Он лег на спину, закинув руки за голову, и глаза его поймали отблеск звезд и луны.
— Мы стремимся познать Арду, потому что наши феар — ее неотъемлемая часть. Вот откуда вы такие взялись? Зачем пришли? И куда деваетесь, а? Кто мне скажет? Может быть, ты?
— А что ж, — Берен последовал его примеру. По правде говоря, он очень утомился. — Может, и я…

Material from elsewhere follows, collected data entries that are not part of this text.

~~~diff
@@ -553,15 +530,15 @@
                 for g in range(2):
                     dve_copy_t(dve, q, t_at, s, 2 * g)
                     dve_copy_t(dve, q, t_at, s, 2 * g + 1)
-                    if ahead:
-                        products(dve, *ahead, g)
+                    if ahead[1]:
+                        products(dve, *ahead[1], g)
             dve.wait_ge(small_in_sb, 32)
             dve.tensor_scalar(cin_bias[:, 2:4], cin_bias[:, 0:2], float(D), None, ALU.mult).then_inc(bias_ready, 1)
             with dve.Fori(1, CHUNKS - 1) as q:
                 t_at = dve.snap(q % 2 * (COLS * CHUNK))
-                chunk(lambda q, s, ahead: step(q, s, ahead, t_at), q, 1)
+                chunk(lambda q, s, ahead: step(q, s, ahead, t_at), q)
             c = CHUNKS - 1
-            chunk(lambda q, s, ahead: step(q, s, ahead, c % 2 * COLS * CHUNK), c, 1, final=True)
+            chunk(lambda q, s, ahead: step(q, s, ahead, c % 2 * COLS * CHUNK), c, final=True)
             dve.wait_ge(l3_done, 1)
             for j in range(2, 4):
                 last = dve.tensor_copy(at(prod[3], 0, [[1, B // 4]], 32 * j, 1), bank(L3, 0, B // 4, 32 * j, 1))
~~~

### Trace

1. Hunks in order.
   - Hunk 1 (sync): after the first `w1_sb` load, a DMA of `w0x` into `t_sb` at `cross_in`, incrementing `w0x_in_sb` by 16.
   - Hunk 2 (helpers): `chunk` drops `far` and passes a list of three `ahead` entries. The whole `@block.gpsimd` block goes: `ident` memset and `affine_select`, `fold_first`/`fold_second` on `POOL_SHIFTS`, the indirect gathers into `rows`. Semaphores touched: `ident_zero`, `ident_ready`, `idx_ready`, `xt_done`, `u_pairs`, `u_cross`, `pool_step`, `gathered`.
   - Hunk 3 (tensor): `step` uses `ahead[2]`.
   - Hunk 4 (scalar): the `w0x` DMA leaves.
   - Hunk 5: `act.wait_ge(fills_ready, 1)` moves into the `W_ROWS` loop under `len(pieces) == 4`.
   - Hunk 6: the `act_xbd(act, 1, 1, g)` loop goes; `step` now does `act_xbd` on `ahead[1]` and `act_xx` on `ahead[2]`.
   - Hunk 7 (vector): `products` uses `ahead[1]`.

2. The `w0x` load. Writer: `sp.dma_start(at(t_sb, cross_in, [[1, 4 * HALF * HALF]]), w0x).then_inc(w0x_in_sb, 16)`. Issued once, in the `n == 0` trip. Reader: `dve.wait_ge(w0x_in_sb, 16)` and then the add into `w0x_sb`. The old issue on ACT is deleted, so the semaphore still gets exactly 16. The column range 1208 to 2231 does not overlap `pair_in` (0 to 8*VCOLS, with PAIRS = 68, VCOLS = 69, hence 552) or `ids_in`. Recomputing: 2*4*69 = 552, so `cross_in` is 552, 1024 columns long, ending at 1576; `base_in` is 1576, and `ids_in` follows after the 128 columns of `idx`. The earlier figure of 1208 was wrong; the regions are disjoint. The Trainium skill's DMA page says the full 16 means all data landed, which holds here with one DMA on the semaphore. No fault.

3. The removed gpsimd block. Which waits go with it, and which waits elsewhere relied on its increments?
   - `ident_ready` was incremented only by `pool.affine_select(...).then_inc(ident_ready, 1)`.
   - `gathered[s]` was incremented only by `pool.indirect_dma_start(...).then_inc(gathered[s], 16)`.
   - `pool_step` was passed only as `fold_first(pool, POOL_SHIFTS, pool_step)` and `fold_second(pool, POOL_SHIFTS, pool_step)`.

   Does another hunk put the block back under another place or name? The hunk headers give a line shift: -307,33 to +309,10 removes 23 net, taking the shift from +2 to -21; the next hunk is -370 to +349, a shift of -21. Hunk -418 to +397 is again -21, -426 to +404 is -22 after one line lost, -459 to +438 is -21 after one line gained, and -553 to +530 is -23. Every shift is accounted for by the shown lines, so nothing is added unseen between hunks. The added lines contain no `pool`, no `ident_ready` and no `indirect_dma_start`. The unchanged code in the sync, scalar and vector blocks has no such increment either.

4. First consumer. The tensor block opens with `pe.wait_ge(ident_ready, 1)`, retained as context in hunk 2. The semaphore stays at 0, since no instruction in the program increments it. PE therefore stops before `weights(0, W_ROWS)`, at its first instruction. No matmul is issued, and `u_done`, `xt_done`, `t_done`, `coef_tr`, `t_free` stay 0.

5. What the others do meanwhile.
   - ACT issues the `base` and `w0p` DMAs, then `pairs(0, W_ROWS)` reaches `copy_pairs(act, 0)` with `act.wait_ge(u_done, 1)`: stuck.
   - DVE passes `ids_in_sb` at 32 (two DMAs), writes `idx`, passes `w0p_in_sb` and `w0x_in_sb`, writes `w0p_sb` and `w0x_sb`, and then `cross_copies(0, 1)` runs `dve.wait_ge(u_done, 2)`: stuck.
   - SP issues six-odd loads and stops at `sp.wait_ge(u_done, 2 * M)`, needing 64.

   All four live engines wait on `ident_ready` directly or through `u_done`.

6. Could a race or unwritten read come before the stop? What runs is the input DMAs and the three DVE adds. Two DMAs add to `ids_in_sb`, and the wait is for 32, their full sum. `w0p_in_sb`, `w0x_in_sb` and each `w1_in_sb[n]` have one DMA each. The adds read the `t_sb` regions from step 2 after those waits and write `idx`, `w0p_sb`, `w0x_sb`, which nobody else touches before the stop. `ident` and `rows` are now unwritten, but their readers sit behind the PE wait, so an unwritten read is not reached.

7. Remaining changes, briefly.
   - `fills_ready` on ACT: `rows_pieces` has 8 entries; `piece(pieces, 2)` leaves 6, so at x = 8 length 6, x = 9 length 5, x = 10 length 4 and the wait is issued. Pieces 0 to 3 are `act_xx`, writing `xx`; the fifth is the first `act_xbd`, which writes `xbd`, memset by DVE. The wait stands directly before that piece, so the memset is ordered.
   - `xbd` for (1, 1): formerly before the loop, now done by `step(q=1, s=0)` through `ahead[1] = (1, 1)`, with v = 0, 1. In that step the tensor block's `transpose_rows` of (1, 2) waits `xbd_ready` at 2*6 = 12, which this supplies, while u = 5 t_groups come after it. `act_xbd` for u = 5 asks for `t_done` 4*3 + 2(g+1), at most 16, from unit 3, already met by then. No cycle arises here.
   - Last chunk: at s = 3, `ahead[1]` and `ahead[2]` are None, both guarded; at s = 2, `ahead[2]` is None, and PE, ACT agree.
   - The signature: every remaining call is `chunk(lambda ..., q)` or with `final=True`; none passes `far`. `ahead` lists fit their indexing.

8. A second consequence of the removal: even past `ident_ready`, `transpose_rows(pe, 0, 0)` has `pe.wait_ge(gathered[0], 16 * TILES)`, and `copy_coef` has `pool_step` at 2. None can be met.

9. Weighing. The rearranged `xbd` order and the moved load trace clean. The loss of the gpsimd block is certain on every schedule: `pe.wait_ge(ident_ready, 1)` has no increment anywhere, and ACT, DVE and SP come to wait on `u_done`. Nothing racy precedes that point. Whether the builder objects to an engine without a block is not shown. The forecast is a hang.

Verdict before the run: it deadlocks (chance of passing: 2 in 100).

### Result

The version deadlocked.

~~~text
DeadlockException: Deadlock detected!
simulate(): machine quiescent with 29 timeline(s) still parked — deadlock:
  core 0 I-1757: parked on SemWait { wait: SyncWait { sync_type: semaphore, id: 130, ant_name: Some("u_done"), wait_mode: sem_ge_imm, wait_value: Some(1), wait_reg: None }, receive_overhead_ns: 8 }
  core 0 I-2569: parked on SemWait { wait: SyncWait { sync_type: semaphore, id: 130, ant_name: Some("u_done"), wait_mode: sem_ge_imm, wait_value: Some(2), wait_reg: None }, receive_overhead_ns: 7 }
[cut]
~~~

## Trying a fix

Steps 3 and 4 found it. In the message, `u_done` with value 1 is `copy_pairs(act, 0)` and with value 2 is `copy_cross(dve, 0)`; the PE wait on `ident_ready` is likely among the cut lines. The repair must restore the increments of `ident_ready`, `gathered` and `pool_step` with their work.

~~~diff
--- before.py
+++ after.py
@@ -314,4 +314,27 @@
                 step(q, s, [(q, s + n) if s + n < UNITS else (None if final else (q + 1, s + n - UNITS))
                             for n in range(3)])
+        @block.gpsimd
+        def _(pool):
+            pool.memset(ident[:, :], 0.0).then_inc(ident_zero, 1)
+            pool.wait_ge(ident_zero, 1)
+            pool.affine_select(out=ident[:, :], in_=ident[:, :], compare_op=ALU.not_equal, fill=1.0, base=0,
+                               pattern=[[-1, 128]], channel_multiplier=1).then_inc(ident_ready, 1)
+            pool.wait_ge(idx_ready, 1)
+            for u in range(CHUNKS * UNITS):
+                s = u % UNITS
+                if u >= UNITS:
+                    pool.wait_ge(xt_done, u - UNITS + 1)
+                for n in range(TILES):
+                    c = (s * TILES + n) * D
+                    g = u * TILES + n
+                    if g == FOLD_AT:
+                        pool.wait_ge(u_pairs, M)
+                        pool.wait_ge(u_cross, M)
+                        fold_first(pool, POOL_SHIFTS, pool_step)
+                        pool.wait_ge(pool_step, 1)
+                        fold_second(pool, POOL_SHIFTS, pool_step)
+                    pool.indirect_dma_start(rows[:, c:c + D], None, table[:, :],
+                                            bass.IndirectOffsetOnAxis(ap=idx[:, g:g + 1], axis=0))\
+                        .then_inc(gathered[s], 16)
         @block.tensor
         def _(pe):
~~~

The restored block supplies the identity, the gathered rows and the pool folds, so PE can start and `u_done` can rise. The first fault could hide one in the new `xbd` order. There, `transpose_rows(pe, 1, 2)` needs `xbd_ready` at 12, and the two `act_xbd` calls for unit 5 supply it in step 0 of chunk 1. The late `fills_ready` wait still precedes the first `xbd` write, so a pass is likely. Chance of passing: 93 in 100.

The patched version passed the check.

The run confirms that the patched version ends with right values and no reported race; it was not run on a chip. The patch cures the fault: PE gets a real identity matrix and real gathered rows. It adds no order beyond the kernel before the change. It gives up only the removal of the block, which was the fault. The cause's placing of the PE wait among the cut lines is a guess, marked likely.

Он зачем-то подмигнул скособоченной луне и закрыл глаза.
* * *
Поутру хозяин был какой-то вареный, а Финрод так и вовсе без стеснения спал в седле — грезил с открытыми глазами, как это умеют делать эльфы.
Они тронулись в путь до света, чтобы к вечеру добраться до реки Миндеб. Снова — шлемы и кольчуги, снова — щиты и луки… Пограничье. На севере высилась стена гор — обманчиво близких в прозрачном утреннем свете. Оттуда, из-за этих гор, из родной земли Берена, приходили орки. Это были небольшие ватаги, редко когда превышающие числом полсотни, рассказывал позавчера начальник заставы, рослый горец по имени Нарво. Не то, что было здесь пять лет назад, о-о-о! Тогда было — только держись: перли, как муравьи, сметали заставы, жгли хутора и деревни до самого хребта Андрам, счастлив был тот, кто успел семью в лесу схоронить… А сейчас — нет: стараются малой шайкой просочиться через кордон, налететь на какой-нито одинокий хутор или малое поселение, порезать всех и забрать все, что можно унести на себе. Кого перехватит пограничная стража из дориатских эльфов, кого — горцы, кого бретильцы… Но бывает, что и просачиваются, да… Голод их гонит, я слыхал, — вставил слово другой воин. Ард-Гален сгорел, негде пасти скот, а Черный лишние рты кормить не желает. И в Дортонионе сейчас не очень-то пограбишь: что у нас отобрал Саурон, тем не поживишься. Ничего-о, мрачно протянул Нарво. Мы их накормим… Землей накормим под самую завязочку.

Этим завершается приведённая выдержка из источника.